Тот с готовностью принялся объяснять майору свои догадки:

– Мне сразу показалось странным расположение рук и ног, они выглядели как определенная схема, собственно, крест сложился именно из них, туловище и голова всего лишь необходимые дополнения, получилась широко шагающая марионетка.

– Значит, весь смысл этого рисунка, по-вашему, лишь в указании на крест? – уточнил Дубовик.

– Э-э, нет! И рука, и кукла, и ее поза – это все взаимосвязано. Мне думается, что какой-то человек ведет очень страшную игру, манипулируя при этом кем-то. И на одном из них стоит вот эта, – он с брезгливостью ткнул в изображение свастики, – дьявольская печать.

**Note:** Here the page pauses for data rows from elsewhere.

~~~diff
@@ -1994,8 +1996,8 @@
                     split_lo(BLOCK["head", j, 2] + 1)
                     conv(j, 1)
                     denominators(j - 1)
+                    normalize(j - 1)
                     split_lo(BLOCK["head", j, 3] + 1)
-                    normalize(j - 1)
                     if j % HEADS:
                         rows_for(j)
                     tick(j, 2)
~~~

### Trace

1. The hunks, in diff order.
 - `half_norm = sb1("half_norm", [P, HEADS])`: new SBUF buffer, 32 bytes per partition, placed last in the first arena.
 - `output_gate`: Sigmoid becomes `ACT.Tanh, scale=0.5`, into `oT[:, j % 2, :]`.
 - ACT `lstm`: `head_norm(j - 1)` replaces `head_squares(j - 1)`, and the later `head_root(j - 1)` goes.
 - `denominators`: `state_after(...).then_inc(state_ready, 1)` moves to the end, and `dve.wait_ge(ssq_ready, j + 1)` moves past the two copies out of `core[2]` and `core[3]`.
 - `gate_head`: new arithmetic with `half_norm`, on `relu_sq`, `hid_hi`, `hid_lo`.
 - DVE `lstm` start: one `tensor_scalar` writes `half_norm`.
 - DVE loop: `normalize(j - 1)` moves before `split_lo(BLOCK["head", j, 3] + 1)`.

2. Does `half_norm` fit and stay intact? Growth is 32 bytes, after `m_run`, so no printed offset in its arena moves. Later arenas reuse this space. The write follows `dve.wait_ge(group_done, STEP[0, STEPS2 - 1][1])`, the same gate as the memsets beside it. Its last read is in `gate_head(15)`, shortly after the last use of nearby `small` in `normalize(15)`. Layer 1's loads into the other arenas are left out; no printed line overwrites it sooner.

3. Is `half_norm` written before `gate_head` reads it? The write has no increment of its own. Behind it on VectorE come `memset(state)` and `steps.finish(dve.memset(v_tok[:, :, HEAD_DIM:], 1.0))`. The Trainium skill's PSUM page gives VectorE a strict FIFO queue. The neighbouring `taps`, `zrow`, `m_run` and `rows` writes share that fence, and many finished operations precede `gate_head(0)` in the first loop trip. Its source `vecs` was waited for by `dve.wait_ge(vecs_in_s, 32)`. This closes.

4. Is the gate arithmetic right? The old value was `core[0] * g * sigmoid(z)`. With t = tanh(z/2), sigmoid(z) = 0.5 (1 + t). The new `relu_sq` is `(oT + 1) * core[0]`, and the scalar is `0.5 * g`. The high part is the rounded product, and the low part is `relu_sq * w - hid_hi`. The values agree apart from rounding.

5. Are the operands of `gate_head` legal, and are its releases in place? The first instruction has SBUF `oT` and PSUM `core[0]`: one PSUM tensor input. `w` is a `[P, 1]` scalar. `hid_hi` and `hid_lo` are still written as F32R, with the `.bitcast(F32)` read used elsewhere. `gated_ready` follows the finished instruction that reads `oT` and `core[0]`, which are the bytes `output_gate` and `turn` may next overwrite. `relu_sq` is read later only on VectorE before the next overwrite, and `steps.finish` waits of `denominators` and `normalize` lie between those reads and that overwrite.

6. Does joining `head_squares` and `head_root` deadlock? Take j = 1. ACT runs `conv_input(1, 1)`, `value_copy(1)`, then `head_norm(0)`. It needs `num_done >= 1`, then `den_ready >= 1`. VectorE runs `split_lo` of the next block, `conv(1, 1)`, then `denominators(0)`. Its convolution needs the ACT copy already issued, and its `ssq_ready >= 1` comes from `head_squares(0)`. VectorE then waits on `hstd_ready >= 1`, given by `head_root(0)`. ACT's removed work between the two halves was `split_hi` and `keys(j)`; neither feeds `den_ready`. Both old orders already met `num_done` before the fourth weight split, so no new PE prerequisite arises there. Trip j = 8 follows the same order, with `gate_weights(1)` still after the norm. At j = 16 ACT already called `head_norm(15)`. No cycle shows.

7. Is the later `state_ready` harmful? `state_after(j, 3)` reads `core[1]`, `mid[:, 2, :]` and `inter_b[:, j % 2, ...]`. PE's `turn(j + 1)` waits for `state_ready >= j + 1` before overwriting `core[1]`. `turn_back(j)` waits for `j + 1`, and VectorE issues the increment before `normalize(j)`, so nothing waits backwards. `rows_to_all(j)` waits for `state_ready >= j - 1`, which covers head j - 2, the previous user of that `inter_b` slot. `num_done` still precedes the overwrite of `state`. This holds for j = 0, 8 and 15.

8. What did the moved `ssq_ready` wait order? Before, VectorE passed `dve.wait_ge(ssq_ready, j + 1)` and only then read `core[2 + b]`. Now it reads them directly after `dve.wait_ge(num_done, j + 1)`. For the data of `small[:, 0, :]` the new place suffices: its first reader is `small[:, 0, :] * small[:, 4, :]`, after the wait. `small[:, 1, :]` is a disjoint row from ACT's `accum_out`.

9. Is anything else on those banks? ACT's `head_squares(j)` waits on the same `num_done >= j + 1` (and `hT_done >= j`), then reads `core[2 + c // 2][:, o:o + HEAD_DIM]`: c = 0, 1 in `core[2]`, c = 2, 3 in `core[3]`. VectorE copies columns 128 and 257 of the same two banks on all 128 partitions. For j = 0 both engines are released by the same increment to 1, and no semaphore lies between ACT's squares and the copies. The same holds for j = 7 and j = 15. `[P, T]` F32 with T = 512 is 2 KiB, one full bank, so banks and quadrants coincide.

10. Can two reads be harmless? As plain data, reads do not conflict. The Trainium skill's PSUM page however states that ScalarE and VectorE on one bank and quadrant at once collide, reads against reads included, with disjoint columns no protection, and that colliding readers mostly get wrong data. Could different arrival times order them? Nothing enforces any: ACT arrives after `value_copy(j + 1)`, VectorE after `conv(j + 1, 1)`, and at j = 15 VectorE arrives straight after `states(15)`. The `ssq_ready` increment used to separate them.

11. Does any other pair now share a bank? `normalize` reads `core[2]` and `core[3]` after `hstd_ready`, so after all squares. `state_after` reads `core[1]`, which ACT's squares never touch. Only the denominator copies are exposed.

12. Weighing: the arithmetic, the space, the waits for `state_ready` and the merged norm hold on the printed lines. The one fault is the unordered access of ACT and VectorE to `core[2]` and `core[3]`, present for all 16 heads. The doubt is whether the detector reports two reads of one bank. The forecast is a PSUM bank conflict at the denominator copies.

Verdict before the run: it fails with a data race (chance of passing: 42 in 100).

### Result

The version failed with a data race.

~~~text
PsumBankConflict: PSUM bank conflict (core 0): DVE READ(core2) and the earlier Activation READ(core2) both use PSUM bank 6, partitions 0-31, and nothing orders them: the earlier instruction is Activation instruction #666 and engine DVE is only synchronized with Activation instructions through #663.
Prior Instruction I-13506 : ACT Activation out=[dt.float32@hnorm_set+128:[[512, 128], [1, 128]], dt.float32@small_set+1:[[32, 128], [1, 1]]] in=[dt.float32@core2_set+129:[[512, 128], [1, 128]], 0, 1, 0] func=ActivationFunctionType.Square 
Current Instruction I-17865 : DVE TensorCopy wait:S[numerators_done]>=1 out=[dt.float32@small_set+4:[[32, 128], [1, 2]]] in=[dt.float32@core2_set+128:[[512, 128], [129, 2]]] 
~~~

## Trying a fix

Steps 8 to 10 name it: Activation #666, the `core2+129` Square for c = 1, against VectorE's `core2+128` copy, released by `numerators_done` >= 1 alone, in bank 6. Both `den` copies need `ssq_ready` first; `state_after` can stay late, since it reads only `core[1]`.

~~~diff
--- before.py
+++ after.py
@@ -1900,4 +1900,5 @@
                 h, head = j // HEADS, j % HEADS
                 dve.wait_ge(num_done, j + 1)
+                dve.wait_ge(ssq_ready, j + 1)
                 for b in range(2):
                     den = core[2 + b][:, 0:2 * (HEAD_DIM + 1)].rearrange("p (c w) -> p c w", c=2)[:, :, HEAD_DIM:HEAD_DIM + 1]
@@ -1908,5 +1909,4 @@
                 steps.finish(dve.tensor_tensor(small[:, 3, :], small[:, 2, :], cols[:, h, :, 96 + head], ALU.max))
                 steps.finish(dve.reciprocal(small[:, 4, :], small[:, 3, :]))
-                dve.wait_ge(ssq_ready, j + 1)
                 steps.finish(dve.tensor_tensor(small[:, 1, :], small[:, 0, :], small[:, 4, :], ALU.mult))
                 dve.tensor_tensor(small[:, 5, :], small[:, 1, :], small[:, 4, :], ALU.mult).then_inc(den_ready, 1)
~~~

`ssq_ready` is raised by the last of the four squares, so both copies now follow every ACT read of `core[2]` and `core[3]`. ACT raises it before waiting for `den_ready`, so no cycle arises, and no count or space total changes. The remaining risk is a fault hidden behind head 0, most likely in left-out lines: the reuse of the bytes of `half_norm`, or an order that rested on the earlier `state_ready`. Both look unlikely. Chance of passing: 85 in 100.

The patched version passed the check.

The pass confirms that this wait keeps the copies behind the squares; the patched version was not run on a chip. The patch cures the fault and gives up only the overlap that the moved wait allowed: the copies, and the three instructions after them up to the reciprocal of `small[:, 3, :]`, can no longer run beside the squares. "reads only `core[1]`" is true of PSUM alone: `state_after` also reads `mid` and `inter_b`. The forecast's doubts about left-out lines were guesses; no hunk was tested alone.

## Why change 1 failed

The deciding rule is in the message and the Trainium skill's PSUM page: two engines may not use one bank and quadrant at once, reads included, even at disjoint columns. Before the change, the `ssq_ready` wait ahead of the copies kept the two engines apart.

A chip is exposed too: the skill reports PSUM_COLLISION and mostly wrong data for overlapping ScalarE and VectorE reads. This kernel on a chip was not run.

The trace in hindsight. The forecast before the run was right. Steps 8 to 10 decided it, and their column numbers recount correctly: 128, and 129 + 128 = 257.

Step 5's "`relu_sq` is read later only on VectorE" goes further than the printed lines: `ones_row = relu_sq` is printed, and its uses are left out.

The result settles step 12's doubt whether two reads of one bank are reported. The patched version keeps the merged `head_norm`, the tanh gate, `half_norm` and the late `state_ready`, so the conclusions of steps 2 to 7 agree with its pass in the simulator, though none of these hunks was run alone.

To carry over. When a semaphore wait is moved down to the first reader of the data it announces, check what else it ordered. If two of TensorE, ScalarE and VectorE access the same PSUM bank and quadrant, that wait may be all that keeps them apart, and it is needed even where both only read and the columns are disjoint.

– Доктор, вы умница! – Дубовик с уважением пожал короткопалую мягкую руку Городецкого. – Ну, теперь нам есть от чего плясать, – он довольно потер ладони, – а к вам у меня остались вопросы касательно еще одного вашего коллеги – Каретникова.

– Каретникова? – Городецкий пожал плечами. – Ну, задавайте ваши вопросы – все, что знаю о нем, расскажу.

– Тогда, пожалуйста, немного охарактеризуйте его как ученого и как человека.

– Ну, как ученый, он, скажу вам, мало состоялся: все его неудачи происходят от его неуравновешенности – слишком частая смена настроения при его довольно высокой работоспособности играет против него. Он, увлекаясь какой-нибудь идеей, растрачивает свои силы и быстро истощается. Поэтому ведущая роль ему неподвластна, хотя, скажу вам, он достаточно умен, выдвигает порой весьма любопытные гипотезы, предлагает интересные темы, но сам, как я уже сказал, быстро от них отходит. Кроме того, есть в нем какое-то неосознанное ханжество. При всех его добродетелях, которые он пытается приписывать себе, присутствует в нем нечто безнравственное, хотя и довольно хорошо завуалированное. Одним словом, довольно одиозная фигура.